Pois bem, os estudantes levaram as propostas, discutiram sobre elas e por fim fizeram à votação. A priori isso tudo foi uma linda "festa da democracia", termo que muitos gostam de dizer por ai. Eu particularmente não aderi a esse termo ainda e nem pretendo aderir. Uma ação de grande responsabilidade colocada nas mãos desses jovens não é?! Eles foram selecionados para representarem cidadãos de suas cidades e do Estado em geral, propondo leis que atenderiam as carências ambientais de Minas Gerais. Sendo assim, o mínimo que poderíamos exigir deles e da comissão que organizou tal projeto é responsabilidade e calculismo na hora de discutirem e aprovarem as propostas de lei. O fato de eles serem jovens não tira o peso dessa iniciativa de suas costas. Mas, infelizmente não foi isso que aconteceram, por vários motivos.
Um deles, o qual atribuo a organização do projeto, foi do tempo ao qual os jovens ficaram a disponibilidade dessas atividades.
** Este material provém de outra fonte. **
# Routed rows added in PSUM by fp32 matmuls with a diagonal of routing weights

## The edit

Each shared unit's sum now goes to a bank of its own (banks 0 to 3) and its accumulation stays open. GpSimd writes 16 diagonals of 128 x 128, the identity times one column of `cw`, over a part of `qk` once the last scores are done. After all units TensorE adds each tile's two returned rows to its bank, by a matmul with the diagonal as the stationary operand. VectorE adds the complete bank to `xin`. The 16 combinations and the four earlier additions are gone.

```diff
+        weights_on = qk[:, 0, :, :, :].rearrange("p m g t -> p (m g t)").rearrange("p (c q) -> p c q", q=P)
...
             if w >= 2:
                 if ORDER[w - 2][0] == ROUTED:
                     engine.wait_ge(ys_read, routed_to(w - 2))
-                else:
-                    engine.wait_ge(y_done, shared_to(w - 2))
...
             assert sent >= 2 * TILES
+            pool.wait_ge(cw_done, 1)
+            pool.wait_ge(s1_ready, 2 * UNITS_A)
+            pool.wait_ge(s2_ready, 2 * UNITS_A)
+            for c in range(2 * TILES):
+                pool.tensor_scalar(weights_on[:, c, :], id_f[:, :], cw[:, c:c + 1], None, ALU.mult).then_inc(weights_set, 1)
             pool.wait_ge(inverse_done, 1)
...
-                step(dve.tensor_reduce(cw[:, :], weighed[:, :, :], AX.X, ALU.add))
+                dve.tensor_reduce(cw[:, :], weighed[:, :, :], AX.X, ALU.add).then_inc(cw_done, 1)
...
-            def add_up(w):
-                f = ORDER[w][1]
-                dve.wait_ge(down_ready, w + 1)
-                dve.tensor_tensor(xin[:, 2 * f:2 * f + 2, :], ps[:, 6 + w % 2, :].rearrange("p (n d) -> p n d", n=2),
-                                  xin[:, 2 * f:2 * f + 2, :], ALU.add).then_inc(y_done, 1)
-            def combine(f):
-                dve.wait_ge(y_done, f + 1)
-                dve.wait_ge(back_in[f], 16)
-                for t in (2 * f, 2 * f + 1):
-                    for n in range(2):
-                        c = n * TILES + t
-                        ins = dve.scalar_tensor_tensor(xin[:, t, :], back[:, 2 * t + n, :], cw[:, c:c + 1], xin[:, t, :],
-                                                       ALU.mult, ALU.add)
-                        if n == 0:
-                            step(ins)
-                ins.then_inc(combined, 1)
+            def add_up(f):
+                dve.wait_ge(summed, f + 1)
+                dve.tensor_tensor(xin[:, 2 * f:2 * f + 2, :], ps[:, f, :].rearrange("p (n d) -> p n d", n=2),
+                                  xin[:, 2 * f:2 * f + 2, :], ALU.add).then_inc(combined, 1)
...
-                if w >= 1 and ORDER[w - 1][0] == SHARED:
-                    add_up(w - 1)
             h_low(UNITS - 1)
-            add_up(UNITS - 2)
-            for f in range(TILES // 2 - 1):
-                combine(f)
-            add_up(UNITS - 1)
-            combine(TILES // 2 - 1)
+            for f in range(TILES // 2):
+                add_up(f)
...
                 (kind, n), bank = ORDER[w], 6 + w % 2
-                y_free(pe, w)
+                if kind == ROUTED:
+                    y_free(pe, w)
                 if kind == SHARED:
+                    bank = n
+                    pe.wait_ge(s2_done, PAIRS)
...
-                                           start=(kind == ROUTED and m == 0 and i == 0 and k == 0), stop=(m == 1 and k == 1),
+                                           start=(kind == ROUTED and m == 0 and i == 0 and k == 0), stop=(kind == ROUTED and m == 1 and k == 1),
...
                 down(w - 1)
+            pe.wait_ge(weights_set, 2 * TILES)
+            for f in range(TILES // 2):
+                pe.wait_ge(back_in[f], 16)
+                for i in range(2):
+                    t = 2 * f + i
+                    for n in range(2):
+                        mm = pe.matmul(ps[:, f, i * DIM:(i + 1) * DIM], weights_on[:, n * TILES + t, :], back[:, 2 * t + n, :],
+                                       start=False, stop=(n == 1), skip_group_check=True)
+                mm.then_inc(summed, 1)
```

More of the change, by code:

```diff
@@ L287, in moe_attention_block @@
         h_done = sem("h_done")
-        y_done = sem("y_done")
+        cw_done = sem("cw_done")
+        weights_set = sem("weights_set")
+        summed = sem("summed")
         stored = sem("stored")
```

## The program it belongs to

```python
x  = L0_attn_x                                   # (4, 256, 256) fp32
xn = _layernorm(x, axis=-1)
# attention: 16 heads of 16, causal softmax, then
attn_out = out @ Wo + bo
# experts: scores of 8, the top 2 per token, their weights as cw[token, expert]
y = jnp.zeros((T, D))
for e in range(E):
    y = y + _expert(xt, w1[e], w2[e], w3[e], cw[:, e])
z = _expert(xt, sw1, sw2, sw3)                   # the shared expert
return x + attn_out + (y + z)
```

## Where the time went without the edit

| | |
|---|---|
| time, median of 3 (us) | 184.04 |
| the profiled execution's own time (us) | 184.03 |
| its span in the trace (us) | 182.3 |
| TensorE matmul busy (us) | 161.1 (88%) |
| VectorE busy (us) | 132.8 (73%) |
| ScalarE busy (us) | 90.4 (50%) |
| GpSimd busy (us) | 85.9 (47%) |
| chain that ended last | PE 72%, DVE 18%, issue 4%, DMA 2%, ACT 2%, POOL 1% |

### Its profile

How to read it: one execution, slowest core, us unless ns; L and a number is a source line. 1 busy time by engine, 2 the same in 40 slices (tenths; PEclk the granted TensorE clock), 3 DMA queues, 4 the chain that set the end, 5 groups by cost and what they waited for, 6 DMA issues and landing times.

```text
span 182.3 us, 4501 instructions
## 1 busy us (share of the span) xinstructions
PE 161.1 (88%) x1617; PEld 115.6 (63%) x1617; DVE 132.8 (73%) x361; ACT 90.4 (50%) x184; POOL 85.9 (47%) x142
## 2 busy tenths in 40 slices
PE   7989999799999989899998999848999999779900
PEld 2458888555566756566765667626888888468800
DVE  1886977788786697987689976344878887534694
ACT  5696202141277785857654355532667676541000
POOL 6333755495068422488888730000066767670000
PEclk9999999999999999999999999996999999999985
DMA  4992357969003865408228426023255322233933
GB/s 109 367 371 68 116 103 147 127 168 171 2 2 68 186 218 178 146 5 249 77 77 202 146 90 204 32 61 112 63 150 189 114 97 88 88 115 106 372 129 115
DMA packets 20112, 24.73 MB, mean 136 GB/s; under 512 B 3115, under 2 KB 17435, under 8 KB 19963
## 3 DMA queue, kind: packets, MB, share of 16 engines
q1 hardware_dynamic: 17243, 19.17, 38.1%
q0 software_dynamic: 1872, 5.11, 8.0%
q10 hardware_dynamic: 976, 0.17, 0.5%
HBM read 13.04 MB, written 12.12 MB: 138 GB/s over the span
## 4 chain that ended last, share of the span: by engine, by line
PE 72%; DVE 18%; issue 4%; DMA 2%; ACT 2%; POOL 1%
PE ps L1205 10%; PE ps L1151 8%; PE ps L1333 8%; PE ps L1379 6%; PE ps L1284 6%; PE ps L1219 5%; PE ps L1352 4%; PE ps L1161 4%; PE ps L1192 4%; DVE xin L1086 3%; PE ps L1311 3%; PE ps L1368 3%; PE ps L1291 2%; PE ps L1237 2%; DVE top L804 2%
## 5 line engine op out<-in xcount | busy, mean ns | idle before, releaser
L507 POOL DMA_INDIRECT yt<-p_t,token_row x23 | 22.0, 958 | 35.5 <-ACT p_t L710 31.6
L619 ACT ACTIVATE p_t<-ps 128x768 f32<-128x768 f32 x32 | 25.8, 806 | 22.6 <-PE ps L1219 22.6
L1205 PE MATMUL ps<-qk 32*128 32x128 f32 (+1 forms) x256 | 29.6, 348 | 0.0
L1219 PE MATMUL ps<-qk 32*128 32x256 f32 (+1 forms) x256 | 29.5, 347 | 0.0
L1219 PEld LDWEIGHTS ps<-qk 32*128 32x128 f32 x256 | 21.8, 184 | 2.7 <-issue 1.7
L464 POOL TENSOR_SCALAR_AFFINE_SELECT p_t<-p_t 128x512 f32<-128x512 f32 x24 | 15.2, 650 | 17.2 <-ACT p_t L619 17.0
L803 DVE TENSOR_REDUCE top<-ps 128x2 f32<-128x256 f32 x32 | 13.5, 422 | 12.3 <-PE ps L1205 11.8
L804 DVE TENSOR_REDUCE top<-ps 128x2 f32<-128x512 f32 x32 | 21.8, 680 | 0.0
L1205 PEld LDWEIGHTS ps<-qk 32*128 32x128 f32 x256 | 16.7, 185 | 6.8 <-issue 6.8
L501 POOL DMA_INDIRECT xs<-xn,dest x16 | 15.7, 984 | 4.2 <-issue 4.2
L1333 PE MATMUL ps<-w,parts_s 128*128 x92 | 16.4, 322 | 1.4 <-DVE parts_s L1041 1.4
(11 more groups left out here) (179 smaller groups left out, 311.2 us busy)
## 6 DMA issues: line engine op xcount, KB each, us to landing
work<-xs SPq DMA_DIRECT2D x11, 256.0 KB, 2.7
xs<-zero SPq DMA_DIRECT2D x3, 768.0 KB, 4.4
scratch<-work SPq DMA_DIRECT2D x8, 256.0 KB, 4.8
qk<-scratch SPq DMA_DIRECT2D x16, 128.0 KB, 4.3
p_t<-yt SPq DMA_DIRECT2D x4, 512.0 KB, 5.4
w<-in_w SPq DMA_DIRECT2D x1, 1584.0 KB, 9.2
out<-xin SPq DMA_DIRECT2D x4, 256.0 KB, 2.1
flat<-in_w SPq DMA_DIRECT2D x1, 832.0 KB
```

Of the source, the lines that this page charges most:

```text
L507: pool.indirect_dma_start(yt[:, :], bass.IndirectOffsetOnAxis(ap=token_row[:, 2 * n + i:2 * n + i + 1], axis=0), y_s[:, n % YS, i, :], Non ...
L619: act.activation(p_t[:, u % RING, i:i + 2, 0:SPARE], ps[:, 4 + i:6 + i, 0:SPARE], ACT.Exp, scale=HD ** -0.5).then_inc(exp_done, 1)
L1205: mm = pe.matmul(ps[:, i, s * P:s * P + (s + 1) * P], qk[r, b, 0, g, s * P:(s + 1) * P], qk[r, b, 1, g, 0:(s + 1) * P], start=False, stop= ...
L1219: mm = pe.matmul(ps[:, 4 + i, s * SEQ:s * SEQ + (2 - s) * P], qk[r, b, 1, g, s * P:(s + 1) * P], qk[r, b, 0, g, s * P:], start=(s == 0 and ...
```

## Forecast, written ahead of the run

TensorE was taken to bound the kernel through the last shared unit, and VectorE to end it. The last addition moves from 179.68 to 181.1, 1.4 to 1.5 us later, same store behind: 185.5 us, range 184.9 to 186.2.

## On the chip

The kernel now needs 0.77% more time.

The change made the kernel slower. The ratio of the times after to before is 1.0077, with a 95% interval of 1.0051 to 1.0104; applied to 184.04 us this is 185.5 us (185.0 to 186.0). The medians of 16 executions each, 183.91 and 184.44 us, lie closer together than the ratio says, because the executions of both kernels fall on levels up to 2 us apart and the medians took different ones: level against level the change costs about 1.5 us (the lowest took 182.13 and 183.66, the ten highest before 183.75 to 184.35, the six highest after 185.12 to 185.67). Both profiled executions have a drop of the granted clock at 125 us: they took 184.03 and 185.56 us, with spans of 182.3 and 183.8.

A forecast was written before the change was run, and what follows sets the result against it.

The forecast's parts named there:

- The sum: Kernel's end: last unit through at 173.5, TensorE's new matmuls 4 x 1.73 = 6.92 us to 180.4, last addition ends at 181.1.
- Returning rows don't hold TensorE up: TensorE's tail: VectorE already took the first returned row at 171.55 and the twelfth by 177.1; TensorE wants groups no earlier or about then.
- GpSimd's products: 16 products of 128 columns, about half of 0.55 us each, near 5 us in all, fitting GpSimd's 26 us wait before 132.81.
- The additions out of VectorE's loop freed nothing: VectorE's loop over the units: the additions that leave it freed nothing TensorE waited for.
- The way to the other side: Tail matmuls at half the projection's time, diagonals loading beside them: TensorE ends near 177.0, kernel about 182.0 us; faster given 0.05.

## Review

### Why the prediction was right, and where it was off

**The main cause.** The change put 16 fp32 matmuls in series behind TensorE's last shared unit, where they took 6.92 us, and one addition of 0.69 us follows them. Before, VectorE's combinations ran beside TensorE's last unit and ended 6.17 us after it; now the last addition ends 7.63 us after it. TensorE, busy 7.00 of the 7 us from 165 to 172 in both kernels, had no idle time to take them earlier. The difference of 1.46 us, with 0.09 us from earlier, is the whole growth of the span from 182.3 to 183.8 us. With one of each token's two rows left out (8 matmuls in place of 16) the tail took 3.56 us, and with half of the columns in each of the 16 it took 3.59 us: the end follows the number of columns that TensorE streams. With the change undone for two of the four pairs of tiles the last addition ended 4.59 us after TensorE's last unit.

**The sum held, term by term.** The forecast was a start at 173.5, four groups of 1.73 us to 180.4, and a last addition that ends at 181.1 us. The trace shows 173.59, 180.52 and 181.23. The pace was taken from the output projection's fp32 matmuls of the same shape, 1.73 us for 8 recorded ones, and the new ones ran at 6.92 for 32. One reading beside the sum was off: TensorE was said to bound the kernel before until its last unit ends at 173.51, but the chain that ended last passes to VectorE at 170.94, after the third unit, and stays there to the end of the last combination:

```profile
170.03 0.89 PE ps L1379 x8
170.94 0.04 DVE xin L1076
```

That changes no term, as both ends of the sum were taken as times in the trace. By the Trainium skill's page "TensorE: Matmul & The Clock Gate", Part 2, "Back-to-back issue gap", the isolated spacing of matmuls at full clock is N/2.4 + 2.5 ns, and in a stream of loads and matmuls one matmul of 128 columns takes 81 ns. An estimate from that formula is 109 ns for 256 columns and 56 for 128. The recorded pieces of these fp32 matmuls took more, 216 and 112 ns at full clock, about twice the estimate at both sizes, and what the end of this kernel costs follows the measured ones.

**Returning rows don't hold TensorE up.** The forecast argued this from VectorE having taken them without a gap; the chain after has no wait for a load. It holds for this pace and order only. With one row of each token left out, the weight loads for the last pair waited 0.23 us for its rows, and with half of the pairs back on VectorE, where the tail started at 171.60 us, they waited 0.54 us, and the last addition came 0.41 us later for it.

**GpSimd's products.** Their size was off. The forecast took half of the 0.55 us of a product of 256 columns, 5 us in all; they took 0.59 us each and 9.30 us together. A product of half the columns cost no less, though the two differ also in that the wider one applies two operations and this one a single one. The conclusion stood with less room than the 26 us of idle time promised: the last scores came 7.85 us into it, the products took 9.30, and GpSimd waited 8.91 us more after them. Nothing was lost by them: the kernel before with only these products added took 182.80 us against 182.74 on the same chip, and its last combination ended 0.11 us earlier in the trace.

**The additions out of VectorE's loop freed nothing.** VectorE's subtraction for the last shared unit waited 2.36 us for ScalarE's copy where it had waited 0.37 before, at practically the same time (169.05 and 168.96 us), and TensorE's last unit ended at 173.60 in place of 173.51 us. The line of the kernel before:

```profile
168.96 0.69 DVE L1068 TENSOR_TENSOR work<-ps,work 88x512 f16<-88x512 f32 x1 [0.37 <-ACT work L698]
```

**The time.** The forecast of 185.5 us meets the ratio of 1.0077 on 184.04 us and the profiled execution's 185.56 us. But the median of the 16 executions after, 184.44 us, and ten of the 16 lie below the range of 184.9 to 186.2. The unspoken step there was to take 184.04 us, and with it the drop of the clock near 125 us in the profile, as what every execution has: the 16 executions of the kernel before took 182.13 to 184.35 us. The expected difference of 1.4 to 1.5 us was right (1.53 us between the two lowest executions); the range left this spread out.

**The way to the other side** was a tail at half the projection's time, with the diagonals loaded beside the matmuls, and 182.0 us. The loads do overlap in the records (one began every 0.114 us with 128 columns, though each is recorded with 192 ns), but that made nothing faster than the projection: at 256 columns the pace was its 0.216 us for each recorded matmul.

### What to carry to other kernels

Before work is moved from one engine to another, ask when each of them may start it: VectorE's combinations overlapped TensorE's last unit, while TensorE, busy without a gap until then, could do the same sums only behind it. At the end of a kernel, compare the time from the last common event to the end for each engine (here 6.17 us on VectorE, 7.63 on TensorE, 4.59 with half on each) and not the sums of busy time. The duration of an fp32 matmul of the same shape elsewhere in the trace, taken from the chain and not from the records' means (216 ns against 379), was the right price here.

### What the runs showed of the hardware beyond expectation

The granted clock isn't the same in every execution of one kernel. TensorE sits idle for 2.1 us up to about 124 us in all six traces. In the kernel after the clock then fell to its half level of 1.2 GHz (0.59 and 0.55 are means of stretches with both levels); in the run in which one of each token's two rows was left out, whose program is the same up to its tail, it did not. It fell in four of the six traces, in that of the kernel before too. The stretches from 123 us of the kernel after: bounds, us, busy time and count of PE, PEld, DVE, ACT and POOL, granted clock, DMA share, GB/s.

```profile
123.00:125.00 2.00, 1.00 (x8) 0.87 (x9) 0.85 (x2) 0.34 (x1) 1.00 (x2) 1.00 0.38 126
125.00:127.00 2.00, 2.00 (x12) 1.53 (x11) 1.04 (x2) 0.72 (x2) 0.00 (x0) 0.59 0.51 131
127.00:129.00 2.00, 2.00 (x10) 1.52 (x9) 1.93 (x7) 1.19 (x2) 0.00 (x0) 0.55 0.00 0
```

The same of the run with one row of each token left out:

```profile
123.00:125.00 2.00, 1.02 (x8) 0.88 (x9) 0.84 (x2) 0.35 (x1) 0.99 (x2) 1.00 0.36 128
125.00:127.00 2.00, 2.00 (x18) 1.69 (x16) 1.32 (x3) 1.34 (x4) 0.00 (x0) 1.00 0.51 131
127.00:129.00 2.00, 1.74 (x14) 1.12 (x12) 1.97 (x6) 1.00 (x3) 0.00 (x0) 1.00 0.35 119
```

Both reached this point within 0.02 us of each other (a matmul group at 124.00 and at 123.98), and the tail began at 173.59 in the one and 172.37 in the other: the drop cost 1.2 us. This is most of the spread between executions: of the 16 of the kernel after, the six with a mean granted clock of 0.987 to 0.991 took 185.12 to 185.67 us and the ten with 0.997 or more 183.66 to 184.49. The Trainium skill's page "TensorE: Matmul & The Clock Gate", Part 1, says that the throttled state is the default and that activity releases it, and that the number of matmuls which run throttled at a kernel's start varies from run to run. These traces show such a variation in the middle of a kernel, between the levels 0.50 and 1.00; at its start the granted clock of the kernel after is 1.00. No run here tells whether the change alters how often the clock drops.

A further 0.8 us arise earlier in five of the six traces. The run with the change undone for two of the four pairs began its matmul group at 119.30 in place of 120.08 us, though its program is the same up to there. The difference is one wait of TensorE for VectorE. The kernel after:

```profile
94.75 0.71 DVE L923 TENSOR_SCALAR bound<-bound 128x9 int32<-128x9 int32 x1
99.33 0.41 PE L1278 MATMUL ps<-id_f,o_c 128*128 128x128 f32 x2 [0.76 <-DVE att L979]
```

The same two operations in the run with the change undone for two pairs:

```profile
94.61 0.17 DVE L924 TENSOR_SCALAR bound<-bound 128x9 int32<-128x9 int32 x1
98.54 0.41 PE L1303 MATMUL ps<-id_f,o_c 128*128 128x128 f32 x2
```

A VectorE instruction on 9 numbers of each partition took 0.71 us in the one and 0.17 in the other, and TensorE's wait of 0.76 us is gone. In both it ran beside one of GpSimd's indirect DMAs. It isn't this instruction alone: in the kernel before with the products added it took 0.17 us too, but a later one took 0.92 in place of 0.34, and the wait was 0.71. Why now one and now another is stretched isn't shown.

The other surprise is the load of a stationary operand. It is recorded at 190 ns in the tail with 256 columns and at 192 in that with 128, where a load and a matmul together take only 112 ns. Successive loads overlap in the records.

Foram cerca de 5 horas de debate e votação, estourando todo o limite dos jovens, os quais já se encontravam desgastados nas 3 primeiras horas. O desgaste levou alguns jovens de desistirem de suas argumentações, a fim de encerrar o mais rápido a plenária. Recomendaria que a plenária fosse realizada em mais de um dia. Esse é o primeiro ponto que analiso, mostrando que, conscientes de que uma boa proposta de lei, que atenda a totalidade do Estado deva ser discutida a fundo, visando sempre alcançar as potencialidades máximas da mesma deixou a desejar nesse quesito.
Um outro ponto que optei por tratar acerca desse tema é do interesse do jovem e de sua consciência de estar numa plenária representando um Estado, e não pelo simples motivo de fazer desse momento mais um momento de graça de sua vida, de um simples passeio a capital, etc, etc. Infelizmente esse foi um caso que puder notar em algum dois participantes, observando suas atitudes no decorrer da plenária.
Alguns faziam piadas para outros provocando o riso e logo a descontração. Outros eram mais "ousados" chegando a fazer "gracejos" no microfone que era aberto a quem argumentaria acerca de uma proposta.
Não foi minha intenção criticar a postura dos jovens estudantes e muito menos da organização do projeto, pois acredito ser uma iniciativa muito inteligente para aproximar os jovens da política. Posso até colocar todos esses fatos como também sendo de nossa responsabilidade (monitores), pois fomos às pessoas que mais estivemos presentes ao lado desses jovens no andamento do projeto.
Esses são os dois elementos que podem fundamentar minha posição acerca desse tema. Claro que é um pequeno esboço do que pretendi tratar, mas que pode se pensado num espaço macro, confirmar a dicotomia entre participação e qualidade democrática.